[Saved entries]
....

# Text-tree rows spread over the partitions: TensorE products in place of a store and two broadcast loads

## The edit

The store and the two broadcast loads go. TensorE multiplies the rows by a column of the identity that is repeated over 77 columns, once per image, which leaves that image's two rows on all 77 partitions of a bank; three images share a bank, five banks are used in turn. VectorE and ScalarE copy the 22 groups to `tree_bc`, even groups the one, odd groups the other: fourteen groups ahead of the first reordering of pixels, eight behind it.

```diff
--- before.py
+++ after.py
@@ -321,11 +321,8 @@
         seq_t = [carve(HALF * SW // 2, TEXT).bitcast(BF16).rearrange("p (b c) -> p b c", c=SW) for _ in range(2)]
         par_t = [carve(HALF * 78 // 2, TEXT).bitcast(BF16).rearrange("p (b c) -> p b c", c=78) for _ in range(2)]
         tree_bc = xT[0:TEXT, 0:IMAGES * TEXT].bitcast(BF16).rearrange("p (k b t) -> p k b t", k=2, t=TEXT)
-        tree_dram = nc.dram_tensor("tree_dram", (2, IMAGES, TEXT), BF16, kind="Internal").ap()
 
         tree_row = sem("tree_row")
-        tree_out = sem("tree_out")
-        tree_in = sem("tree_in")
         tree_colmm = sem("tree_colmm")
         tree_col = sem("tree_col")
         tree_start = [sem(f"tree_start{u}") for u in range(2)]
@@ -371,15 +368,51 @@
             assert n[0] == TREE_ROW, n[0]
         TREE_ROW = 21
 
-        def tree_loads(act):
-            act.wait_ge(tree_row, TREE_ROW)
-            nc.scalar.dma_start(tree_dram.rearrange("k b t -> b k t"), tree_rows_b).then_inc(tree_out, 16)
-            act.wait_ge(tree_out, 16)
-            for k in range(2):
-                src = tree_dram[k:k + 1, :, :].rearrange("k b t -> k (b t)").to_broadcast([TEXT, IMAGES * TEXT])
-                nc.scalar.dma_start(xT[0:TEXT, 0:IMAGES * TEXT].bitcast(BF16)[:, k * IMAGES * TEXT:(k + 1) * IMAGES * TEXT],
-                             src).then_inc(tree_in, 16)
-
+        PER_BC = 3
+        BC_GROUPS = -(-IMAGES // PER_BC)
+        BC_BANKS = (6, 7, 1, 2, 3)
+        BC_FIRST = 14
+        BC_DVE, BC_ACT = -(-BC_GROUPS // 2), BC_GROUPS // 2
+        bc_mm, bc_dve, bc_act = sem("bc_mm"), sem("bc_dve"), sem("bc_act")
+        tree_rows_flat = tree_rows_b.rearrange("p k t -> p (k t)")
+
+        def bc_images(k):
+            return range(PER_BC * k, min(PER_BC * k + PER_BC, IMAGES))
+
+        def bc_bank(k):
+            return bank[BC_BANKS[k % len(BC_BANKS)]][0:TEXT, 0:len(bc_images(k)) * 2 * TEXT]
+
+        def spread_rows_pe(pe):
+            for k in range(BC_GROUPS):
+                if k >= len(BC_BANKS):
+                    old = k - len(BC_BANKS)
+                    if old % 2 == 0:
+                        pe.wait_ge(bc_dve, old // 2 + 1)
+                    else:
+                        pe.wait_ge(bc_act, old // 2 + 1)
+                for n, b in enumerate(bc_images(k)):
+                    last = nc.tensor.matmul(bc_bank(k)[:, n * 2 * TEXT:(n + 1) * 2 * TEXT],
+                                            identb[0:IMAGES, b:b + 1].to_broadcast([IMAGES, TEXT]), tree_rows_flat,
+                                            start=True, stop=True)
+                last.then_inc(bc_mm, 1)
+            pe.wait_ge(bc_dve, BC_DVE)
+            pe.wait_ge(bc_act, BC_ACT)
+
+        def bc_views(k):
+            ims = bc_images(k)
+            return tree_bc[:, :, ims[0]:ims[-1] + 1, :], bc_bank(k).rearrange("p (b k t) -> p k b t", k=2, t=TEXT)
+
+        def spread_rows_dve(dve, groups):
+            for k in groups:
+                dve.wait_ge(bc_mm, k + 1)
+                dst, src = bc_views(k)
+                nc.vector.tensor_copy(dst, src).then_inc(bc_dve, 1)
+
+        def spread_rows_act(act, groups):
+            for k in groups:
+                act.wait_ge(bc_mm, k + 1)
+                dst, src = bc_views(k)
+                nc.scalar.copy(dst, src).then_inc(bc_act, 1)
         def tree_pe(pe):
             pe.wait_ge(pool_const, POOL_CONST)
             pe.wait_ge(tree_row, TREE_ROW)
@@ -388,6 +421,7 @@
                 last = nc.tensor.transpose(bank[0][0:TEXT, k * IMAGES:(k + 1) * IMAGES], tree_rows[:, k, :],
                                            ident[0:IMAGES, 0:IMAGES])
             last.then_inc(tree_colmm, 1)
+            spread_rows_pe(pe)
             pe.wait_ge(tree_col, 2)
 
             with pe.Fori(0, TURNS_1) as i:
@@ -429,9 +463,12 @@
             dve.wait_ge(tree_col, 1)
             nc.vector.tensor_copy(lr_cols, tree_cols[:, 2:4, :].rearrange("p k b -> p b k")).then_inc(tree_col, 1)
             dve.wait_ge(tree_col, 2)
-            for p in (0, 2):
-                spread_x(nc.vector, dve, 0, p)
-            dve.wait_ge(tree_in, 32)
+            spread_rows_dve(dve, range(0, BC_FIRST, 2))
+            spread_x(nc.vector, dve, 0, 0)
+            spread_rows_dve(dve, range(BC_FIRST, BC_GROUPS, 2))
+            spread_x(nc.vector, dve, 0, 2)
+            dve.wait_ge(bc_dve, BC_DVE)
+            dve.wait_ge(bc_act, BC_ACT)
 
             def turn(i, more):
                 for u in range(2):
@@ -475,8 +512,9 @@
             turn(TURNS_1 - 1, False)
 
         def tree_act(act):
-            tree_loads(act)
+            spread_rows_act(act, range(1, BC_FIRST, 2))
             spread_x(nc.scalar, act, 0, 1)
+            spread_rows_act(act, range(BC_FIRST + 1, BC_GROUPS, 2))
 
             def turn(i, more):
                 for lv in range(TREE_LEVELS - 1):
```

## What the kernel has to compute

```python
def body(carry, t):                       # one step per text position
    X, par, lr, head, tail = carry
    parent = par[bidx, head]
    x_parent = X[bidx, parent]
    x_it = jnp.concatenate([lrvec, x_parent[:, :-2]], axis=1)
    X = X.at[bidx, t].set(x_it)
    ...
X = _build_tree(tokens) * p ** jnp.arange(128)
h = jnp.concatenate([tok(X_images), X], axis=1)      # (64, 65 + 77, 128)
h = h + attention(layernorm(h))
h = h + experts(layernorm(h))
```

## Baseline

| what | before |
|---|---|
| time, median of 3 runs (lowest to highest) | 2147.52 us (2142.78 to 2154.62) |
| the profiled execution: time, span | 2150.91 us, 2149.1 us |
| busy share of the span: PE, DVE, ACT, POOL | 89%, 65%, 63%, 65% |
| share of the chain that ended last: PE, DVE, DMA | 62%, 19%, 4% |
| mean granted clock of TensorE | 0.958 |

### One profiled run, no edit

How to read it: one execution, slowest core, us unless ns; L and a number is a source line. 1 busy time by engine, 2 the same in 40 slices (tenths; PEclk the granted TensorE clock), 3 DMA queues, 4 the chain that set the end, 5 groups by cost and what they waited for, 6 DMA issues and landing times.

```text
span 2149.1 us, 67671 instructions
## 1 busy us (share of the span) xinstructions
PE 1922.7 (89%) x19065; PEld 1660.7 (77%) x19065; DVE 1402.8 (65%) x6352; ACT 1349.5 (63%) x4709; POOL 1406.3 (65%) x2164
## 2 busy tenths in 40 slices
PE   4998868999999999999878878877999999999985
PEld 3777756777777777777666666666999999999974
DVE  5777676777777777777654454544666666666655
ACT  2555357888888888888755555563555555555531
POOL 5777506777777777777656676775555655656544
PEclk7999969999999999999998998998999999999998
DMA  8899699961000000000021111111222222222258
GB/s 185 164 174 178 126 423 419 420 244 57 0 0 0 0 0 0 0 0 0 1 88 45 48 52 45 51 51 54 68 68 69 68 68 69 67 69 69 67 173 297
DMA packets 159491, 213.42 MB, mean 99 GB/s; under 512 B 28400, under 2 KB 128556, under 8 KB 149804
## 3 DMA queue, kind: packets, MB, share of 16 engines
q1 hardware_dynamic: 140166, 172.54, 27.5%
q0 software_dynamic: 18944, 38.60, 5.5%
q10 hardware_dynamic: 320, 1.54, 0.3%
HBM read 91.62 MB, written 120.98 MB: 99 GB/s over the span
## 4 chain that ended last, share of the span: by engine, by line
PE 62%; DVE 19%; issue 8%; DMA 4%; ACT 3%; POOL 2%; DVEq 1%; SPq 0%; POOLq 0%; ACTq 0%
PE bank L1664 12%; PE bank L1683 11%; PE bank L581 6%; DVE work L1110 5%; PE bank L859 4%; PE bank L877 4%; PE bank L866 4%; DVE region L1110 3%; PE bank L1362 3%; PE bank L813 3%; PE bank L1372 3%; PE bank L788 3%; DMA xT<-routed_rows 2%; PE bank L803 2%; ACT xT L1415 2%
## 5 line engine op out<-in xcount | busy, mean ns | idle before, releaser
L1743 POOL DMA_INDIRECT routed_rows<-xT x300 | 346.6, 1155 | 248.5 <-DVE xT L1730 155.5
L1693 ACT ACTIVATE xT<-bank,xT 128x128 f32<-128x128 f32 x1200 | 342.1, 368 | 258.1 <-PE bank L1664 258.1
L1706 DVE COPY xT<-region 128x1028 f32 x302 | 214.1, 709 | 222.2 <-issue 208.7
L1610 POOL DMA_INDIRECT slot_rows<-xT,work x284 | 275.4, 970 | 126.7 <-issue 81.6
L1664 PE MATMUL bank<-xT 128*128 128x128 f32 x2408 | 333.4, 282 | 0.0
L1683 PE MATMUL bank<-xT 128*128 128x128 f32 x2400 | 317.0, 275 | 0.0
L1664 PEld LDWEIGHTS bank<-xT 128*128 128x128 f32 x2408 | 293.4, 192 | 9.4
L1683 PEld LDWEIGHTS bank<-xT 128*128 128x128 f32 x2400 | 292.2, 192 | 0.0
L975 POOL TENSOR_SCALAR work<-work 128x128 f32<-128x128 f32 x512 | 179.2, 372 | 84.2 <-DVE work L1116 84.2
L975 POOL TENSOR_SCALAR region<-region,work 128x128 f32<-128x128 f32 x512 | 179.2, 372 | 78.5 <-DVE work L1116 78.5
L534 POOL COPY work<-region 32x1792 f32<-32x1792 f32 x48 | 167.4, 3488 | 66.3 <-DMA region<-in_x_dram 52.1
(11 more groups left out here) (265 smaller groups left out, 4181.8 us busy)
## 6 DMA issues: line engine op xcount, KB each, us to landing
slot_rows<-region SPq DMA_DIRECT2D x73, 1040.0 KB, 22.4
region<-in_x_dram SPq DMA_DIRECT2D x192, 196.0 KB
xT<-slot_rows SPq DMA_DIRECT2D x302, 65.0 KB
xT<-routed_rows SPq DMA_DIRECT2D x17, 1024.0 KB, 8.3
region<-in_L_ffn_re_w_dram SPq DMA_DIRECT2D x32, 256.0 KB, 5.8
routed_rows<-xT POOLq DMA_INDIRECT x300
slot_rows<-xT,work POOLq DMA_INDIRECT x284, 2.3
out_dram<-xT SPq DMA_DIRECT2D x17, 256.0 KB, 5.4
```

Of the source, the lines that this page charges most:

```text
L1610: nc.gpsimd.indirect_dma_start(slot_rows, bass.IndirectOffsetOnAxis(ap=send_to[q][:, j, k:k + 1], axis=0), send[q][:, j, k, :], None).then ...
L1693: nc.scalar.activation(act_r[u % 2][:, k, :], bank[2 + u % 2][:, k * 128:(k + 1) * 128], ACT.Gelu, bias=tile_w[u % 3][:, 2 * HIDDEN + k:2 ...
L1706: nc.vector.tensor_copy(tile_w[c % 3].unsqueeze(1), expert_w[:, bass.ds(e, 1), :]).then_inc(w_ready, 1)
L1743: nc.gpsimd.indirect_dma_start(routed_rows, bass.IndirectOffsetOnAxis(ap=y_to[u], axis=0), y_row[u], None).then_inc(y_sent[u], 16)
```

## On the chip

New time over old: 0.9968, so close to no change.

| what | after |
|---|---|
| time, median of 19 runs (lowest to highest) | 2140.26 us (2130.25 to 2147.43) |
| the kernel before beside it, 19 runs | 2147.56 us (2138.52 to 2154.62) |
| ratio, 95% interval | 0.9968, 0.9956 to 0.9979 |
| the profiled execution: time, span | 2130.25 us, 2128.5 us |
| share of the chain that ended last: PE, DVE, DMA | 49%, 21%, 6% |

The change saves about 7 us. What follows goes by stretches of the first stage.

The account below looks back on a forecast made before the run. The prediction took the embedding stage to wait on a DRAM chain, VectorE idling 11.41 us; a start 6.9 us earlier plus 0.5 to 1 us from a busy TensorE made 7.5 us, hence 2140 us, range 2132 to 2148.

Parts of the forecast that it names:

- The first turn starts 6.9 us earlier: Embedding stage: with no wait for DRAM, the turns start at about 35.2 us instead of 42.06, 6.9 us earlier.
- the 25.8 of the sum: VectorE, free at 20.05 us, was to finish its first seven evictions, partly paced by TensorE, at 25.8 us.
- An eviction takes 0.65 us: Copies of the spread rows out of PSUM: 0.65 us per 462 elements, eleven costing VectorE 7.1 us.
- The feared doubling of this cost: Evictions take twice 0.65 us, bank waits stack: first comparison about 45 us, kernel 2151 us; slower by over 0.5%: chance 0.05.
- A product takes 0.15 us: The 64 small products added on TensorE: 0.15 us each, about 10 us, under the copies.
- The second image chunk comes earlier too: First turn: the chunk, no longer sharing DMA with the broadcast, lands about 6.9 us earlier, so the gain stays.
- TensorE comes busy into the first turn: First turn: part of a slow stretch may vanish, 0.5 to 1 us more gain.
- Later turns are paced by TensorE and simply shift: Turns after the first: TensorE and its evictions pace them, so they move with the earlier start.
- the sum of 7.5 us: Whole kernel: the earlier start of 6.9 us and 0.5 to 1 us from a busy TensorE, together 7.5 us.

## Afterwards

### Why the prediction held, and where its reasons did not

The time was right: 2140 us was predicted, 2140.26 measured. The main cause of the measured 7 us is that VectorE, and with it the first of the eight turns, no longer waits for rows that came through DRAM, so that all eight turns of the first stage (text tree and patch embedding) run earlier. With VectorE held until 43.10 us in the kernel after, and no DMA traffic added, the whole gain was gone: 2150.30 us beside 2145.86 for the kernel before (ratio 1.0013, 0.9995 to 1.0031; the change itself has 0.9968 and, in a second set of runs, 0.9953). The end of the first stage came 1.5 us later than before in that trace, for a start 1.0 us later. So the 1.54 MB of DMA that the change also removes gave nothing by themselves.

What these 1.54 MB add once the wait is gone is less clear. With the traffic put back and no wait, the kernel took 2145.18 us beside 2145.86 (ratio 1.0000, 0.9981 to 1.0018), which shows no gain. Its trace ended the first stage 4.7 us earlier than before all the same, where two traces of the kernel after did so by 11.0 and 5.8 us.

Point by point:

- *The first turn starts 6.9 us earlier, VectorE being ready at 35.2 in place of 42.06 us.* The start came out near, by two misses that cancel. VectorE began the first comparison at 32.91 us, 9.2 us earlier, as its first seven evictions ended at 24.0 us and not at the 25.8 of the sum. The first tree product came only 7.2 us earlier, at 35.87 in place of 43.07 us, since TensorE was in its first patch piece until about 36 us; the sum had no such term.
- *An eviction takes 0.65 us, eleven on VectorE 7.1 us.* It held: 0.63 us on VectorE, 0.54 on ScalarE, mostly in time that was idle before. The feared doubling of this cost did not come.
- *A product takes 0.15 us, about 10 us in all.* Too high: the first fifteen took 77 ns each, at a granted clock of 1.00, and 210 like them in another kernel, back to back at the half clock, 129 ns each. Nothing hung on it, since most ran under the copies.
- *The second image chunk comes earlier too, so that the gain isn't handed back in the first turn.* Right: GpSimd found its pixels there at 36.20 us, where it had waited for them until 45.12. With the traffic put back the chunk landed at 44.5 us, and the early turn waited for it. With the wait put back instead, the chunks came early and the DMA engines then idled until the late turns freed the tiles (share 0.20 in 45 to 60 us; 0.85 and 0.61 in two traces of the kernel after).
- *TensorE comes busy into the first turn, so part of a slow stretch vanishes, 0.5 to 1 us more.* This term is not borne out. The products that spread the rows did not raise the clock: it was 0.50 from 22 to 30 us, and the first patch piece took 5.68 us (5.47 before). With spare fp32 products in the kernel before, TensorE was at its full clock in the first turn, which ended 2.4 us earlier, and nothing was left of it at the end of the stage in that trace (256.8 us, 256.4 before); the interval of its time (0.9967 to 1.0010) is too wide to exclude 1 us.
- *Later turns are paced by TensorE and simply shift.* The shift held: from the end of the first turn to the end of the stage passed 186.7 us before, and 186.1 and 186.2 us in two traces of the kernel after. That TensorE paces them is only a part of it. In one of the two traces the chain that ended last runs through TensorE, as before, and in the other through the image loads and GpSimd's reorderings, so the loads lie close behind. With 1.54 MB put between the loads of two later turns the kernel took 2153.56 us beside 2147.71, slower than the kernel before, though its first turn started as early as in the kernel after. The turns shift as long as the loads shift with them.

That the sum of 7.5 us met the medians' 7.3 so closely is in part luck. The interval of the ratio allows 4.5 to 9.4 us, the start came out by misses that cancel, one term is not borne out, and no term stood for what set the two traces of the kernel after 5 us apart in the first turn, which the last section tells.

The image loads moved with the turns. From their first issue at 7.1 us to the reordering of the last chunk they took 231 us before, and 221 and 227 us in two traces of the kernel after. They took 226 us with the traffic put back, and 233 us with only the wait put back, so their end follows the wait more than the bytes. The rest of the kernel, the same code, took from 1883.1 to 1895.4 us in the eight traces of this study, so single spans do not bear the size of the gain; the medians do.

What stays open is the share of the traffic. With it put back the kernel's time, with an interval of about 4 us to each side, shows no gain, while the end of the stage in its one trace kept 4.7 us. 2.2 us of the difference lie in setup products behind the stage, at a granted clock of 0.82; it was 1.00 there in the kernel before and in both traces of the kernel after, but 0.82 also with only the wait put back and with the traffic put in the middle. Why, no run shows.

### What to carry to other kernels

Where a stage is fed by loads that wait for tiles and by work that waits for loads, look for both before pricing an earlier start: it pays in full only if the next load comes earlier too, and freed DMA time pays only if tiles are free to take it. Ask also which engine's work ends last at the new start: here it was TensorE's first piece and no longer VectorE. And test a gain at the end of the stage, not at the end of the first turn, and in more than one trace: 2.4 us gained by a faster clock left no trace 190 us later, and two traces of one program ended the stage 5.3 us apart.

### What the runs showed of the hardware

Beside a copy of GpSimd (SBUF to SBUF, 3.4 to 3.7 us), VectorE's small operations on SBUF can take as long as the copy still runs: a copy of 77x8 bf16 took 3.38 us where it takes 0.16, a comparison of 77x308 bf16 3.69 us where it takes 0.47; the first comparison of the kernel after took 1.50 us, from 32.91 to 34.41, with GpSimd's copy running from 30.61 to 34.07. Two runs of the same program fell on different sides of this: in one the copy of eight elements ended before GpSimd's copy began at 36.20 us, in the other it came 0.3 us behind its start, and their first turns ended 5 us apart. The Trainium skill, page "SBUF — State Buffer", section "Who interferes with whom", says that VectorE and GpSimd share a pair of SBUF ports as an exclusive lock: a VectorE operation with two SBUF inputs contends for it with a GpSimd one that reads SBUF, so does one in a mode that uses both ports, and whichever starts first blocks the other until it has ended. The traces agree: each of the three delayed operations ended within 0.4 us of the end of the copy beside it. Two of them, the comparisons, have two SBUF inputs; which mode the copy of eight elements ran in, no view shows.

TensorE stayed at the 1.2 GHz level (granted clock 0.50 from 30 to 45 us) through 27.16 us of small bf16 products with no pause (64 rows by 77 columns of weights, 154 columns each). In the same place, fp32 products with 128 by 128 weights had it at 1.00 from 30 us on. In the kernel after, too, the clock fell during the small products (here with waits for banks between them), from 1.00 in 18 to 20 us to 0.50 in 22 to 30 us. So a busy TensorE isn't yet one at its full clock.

....

Out of the records, collect only those lines that contain the string "issues".

[Solution to this task]
How to read it: one execution, slowest core, us unless ns; L and a number is a source line. 1 busy time by engine, 2 the same in 40 slices (tenths; PEclk the granted TensorE clock), 3 DMA queues, 4 the chain that set the end, 5 groups by cost and what they waited for, 6 DMA issues and landing times.
## 6 DMA issues: line engine op xcount, KB each, us to landing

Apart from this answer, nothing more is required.